Former investment banker Peter Sweatman recently launched Charity Technology Trust (CTT), a philanthropic venture that he hopes will boost the fundraising powers of charities through technology

When and how did you first start working for charity?
I started devoting time to Barnardo's in 1994 just after my mum died. I formed the Young Professionals fundraising committee while I was working for JPMorgan. In a very clichéd way I felt that the sector had lost a big supporter in my mother, who gave lots of her time to charities. I wanted to do something.

Charity and technology are not an obvious pairing - when did you first realise that technology could play an important role in charity work?
In early 2000, I started to engage some of the large UK charities with my ideas for online fundraising, initially via raffles. I saw a sector, the same size as agriculture, whose 2,000 top entities raise £11bn a year using similar techniques that could be greatly enhanced by the right technology. I saw the potential to establish a centralised resource that could act for charities like their outsourced IT department, not for bespoke consulting jobs but for the production of useful tools that would increase the efficiency of their own operations.

How difficult was it to get the backing you needed to set up CTT?
Far from easy. I recall the heady days when boo.com and clickmango.com were funded with millions at the drop of a hat - it seemed like anyone talking half sense could get money for a technology plan. I had two problems - I was asking for donations in excess of £50,000 for which the donor received no returns except the good feeling that he/she was catalysing something important; and my first round was due to close in March 2001, when everybody went from feeling very, very rich, clever and successful to feeling not-quite-that-good.

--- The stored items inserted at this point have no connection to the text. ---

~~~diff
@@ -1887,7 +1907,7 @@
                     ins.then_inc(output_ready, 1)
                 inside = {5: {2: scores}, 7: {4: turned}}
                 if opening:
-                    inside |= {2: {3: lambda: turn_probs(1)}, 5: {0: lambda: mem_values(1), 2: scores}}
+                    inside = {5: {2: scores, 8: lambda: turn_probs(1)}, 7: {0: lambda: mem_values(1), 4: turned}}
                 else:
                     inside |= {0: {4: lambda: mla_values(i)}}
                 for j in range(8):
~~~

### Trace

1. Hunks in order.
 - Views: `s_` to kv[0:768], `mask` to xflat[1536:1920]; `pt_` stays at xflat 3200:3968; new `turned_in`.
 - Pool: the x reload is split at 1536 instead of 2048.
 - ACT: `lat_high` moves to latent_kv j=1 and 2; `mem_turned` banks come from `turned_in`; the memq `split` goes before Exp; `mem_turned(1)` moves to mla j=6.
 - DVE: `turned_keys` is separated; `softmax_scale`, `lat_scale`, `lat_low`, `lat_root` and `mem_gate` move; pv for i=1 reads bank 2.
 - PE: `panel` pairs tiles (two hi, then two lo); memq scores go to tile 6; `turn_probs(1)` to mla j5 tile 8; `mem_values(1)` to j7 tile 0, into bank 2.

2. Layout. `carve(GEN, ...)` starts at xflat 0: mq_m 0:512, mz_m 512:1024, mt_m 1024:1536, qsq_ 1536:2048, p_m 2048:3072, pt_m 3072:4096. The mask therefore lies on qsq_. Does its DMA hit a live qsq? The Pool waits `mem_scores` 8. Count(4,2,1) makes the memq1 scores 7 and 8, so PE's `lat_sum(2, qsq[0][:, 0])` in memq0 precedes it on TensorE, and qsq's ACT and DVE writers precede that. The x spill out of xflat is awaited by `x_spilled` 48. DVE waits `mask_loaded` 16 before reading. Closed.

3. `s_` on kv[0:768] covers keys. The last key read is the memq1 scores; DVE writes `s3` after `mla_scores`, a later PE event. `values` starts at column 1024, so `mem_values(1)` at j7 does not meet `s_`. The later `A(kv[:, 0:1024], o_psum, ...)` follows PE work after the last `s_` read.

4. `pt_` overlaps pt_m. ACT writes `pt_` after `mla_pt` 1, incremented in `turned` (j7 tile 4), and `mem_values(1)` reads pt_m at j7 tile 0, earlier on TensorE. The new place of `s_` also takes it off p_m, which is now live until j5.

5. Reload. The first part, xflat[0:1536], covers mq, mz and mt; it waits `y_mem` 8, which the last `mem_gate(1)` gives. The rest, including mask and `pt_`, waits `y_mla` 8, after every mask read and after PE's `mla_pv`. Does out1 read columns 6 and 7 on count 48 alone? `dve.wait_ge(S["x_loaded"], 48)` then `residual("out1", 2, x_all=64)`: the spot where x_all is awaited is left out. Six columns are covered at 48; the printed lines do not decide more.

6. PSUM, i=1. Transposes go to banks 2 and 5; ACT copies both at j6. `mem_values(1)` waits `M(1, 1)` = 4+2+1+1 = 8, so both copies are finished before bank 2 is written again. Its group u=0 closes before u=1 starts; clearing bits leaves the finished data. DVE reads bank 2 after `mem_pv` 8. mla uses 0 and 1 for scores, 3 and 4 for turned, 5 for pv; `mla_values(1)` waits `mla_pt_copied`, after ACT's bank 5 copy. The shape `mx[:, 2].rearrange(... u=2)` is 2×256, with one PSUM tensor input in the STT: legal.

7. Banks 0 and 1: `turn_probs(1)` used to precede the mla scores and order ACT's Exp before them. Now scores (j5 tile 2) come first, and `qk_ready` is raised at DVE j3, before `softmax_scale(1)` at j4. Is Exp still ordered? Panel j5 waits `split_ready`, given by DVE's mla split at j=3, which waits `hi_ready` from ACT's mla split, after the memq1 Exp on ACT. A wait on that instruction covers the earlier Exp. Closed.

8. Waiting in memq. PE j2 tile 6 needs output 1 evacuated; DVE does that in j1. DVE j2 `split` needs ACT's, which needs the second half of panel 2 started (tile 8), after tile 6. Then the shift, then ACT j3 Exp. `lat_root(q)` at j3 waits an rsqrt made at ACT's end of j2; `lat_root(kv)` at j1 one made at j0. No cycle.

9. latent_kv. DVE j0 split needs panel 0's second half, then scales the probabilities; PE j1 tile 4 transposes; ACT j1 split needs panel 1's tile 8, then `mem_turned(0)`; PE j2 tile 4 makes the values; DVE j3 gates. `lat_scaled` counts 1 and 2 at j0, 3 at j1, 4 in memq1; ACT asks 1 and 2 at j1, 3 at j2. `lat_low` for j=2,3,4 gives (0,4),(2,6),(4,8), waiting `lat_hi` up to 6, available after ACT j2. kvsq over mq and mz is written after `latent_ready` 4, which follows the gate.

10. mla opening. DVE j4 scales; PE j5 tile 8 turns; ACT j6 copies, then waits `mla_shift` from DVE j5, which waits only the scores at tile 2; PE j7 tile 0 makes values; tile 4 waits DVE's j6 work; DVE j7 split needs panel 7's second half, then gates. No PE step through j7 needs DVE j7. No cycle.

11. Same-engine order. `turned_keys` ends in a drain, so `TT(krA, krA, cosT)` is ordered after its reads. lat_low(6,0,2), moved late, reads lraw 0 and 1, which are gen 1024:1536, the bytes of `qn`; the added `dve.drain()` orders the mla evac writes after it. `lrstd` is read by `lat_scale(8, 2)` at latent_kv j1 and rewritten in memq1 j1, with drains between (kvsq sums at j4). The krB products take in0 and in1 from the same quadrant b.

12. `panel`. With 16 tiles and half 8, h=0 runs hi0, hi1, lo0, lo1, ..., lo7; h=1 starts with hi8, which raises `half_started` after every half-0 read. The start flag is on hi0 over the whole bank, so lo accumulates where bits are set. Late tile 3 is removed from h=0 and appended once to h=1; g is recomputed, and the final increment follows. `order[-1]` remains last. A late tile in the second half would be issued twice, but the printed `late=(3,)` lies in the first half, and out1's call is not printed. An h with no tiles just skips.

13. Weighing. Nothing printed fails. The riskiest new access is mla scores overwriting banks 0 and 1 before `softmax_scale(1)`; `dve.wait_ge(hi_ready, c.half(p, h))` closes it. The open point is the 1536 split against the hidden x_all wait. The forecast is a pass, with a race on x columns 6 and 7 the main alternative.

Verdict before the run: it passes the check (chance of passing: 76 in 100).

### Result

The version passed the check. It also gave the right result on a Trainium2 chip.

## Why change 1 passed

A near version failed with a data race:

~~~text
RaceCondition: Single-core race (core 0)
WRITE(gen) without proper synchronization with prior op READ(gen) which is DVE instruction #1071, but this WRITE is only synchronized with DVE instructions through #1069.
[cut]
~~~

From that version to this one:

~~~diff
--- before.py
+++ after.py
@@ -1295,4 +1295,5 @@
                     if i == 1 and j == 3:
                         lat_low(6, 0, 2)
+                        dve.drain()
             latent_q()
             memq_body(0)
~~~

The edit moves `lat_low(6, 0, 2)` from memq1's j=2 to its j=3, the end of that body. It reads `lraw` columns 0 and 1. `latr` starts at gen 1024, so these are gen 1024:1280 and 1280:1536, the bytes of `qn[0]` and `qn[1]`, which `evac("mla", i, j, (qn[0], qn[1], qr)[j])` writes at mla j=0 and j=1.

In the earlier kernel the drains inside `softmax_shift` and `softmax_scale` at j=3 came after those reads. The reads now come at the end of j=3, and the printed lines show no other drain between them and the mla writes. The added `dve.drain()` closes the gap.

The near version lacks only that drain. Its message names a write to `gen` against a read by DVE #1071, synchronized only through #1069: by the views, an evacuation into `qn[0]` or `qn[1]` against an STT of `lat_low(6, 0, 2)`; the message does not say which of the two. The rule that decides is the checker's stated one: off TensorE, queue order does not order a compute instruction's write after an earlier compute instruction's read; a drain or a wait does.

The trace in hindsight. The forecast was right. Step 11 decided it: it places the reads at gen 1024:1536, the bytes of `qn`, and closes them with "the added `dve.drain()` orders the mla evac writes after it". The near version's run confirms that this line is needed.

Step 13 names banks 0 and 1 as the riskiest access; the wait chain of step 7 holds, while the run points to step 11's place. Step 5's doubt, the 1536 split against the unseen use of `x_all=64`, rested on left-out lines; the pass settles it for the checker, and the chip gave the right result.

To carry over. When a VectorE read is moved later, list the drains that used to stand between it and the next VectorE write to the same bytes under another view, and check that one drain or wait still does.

CTT would not have started if it had not been for the strong support of two individuals who were willing to back me and my ideas at a very early stage - Peter Wheeler of the iFormation Group and Charles Dunstone of Carphone Warehouse.

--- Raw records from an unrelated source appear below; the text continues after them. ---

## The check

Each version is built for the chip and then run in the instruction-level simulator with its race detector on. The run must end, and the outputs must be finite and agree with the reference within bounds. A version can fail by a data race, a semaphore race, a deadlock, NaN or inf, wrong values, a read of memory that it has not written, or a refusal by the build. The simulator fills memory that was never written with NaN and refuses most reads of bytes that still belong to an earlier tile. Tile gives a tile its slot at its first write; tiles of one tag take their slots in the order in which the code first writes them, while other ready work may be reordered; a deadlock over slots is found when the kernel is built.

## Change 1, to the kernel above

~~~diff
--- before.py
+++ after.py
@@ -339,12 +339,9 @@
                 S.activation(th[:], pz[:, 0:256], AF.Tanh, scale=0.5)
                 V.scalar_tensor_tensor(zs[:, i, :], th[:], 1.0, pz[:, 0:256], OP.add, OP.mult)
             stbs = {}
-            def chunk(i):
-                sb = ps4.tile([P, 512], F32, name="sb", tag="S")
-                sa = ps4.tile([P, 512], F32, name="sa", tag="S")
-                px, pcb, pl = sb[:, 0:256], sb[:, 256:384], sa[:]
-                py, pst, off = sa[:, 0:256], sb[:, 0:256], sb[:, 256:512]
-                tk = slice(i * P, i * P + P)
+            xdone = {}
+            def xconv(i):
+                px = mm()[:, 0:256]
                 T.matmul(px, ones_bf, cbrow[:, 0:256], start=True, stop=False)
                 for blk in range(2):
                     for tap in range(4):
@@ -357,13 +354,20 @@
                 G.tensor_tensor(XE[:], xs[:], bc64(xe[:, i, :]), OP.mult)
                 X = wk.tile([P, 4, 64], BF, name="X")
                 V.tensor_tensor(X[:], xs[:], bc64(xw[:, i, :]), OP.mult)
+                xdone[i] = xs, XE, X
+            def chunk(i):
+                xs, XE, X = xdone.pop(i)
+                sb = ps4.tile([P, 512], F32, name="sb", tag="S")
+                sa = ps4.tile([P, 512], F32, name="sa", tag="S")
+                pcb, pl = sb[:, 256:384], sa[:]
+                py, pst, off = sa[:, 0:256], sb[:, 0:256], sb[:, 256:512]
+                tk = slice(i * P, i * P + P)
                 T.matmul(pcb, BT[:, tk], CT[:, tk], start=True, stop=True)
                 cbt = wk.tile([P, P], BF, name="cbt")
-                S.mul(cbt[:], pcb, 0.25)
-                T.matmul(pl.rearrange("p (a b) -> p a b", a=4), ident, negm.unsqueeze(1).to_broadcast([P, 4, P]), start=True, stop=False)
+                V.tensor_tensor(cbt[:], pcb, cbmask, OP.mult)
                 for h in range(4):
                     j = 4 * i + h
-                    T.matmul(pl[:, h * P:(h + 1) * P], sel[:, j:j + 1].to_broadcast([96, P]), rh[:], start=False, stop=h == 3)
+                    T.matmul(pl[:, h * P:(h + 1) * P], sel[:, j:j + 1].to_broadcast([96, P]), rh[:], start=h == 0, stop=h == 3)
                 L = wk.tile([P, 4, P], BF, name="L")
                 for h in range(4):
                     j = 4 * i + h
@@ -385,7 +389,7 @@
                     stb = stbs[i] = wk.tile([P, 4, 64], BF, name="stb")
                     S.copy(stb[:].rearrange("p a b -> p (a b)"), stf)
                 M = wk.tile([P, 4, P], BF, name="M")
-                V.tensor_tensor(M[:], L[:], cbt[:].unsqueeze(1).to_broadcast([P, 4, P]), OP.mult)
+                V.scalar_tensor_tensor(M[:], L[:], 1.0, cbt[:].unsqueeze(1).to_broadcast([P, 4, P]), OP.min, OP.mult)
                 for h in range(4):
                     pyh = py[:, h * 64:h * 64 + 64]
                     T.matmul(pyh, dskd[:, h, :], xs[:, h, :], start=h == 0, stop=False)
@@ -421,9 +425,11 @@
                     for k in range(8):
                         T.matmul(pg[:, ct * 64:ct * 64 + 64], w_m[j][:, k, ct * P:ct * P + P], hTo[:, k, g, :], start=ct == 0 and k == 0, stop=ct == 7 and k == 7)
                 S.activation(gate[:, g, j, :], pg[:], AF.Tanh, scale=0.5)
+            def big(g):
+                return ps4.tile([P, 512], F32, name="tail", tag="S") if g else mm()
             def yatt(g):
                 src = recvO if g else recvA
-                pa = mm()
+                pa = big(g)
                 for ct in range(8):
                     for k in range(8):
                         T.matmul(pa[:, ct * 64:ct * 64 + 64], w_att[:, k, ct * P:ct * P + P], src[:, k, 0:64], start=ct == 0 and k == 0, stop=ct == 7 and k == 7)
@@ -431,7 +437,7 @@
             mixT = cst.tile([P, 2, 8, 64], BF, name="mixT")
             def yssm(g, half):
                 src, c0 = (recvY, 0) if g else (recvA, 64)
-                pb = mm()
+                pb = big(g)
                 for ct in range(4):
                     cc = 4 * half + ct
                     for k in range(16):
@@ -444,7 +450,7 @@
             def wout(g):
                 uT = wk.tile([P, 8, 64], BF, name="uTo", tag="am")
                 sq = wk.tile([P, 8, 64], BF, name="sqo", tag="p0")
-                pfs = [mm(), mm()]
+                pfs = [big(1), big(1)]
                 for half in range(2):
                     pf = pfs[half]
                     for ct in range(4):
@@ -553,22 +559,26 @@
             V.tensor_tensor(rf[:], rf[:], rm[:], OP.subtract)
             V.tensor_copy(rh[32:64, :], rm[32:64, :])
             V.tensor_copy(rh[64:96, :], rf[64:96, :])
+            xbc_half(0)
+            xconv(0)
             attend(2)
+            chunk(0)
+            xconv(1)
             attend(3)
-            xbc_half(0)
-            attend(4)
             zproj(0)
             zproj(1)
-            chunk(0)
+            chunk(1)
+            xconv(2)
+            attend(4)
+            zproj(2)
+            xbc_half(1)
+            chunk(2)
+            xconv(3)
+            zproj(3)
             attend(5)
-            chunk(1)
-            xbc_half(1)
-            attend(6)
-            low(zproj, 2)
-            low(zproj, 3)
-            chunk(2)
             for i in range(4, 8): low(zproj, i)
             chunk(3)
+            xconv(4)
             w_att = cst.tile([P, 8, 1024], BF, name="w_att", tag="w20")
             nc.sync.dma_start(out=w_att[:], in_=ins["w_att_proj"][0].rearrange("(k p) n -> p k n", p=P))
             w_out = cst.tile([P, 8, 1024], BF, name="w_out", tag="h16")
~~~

In what ways do you think e-business and Internet technology can be put to charitable use?
Firstly, in communication: charities, their workers, supporters, volunteers and donors form communities that share information, needs, interests and activities. The Web is a natural medium for this communication and although there is some use being made of the Internet for this purpose, the potential for growth is huge. Secondly, in transaction: charities need to offer easy, hassle free and fun ways to give (either time or money) that fit with people's lives. If their supporters increasingly live over the Internet, then they should. Thirdly, in data management: charities and their stakeholders could get more from their relationships if more of the learning, expertise and information created by their interaction was recorded and made available to improve future contact.

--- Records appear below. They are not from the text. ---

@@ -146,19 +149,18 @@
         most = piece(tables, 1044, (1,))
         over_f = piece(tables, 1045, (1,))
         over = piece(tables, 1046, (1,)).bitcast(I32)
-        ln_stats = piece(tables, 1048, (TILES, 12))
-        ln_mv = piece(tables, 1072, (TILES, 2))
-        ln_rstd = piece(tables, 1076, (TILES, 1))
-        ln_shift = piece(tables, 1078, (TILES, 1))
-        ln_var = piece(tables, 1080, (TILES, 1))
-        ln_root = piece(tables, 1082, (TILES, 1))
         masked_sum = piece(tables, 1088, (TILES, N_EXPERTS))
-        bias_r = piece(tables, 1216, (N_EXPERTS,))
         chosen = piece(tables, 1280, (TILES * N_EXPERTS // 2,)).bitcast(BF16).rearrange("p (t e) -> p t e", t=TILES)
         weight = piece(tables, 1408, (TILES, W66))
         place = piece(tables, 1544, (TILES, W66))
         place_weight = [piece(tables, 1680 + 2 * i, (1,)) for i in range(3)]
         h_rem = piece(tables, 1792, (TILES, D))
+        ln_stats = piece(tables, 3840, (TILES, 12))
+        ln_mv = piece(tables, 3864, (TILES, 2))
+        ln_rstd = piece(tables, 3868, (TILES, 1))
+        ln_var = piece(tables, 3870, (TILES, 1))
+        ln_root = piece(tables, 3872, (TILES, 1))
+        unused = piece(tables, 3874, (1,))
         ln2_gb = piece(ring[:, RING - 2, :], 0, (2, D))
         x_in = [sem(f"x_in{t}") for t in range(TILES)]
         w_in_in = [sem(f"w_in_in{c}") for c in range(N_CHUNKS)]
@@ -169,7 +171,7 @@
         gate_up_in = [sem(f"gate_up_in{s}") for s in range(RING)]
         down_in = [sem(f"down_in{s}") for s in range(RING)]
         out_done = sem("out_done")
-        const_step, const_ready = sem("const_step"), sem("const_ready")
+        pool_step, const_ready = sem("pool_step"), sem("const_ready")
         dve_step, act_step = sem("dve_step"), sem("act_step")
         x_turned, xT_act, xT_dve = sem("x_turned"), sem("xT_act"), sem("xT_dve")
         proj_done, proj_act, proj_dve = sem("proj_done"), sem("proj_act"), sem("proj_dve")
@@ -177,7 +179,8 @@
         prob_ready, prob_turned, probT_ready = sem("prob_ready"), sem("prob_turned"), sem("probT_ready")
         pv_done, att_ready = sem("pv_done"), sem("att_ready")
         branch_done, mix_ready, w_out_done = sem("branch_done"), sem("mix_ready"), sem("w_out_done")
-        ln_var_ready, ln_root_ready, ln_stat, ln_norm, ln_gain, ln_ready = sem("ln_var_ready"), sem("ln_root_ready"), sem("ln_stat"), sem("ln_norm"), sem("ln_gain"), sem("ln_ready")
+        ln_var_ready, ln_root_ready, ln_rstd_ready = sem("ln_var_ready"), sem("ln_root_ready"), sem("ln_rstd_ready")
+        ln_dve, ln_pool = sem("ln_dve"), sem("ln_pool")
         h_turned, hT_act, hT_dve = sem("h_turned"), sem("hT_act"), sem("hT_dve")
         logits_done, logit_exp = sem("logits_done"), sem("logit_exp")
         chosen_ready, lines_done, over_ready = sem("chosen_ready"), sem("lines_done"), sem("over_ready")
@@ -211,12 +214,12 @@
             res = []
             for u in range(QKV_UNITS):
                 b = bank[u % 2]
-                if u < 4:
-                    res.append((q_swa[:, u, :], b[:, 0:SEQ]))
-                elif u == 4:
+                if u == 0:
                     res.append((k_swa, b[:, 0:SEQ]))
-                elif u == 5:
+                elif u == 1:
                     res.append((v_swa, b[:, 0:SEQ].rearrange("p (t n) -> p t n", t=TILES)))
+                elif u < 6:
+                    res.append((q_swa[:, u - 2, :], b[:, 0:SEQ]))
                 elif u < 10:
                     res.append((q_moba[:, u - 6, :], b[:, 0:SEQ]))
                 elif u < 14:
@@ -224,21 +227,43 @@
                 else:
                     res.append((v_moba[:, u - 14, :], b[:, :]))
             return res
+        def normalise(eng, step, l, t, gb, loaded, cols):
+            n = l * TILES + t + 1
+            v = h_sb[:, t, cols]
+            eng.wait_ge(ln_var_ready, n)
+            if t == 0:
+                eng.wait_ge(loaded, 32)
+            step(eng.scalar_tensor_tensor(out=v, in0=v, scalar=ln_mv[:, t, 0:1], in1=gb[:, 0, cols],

Which sort of charities will benefit the most from CTT - the large multi-national ones or the small, nearly anonymous causes?
To gain critical mass we signed five of the top UK charities for our launch. These charities have the resources to show leadership to the sector. CTT raffle technology is priced on the basis of use - so charities that use it a lot pay more than those which use it a little. This pricing mechanism creates a level playing field in recognition that there are many smaller 'nearly anonymous' charities that do excellent work.

People may shop online for certain items, but what makes you think they are going to donate online?
Donations and raffle purchases fit the profile of ideal online transactions - they're fast, there's no physical fulfilment and the online experience can be more rewarding than the offline equivalent.

The 11 September terrorist attacks illustrates this very clearly. For example: Yahoo! had, by 20 September, raised more than $20m online for the American Red Cross. The American Red Cross raised over $1m online in 12 hours at a rate of one donation per second. And the Salvation Army estimates that $2m of the $4m it raised in the first days after the attacks was donated online.

Was it hard to convince charities of the value of using new technology?
Not difficult, just slow. I think that charities are very aware of the benefits of new technology and how they can help create efficiencies. The problem is that building the right system takes expertise, time and money and mistakes can be costly. The charity sector is very risk averse and so gaining their confidence has taken time.

By working for charity now, are you seeking redemption for 10 years working at an investment bank?
Charity is no purgatory and investment banking is no hell - although the latter is closer.

Seriously, as an ex-investment banker, there must be something in this for you, right?
Yes, there is. I feel fitter, happier, more balanced and fulfilled now than I felt in 10 years of investment banking. I have unearthed a 'job' that motivates me to the extent that it ceases to feel like work. There are risks, difficulties and challenges on the way yet the reward is worth more than money.